Nothing but the exact lines from the one containing "gelus(t) + 3)" through the last line of the records below belongs in your answer.
-- Extracted information follows --
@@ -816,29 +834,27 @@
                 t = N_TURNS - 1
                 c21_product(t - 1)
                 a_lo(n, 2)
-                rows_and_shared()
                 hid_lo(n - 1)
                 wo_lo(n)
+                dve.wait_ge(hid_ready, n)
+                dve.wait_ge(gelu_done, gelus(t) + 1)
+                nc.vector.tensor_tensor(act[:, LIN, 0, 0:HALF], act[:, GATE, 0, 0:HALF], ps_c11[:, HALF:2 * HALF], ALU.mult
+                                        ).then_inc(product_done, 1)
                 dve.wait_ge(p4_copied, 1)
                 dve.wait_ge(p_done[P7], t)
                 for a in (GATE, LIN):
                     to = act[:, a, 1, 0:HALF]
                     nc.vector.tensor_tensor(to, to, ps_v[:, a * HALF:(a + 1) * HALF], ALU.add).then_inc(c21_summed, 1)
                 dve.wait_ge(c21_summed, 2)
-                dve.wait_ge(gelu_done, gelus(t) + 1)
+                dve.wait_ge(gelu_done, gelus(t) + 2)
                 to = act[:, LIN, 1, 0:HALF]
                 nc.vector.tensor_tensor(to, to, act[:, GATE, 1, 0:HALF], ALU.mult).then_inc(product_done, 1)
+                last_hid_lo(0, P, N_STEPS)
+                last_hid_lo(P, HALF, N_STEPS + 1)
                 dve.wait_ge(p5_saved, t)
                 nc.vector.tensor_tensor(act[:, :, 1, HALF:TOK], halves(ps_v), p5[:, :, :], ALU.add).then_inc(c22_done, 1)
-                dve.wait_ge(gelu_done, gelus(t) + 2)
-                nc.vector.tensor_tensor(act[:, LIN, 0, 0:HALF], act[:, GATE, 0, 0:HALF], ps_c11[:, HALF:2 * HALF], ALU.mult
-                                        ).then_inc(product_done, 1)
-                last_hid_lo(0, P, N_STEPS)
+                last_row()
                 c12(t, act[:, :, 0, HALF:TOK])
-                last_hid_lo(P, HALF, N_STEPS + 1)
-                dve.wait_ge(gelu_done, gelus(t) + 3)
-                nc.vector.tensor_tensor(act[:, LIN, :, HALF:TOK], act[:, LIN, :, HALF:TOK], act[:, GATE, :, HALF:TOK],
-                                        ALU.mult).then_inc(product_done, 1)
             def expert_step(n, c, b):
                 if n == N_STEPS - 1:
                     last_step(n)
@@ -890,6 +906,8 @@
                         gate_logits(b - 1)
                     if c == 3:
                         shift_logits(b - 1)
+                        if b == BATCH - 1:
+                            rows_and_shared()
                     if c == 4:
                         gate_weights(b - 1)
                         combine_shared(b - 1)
-- Extracted information concluded --
*Solution to this task*:
-                dve.wait_ge(gelu_done, gelus(t) + 3)
-                nc.vector.tensor_tensor(act[:, LIN, :, HALF:TOK], act[:, LIN, :, HALF:TOK], act[:, GATE, :, HALF:TOK],
-                                        ALU.mult).then_inc(product_done, 1)
             def expert_step(n, c, b):
                 if n == N_STEPS - 1:
                     last_step(n)
@@ -890,6 +906,8 @@
                         gate_logits(b - 1)
                     if c == 3:
                         shift_logits(b - 1)
+                        if b == BATCH - 1:
+                            rows_and_shared()
                     if c == 4:
                         gate_weights(b - 1)
                         combine_shared(b - 1)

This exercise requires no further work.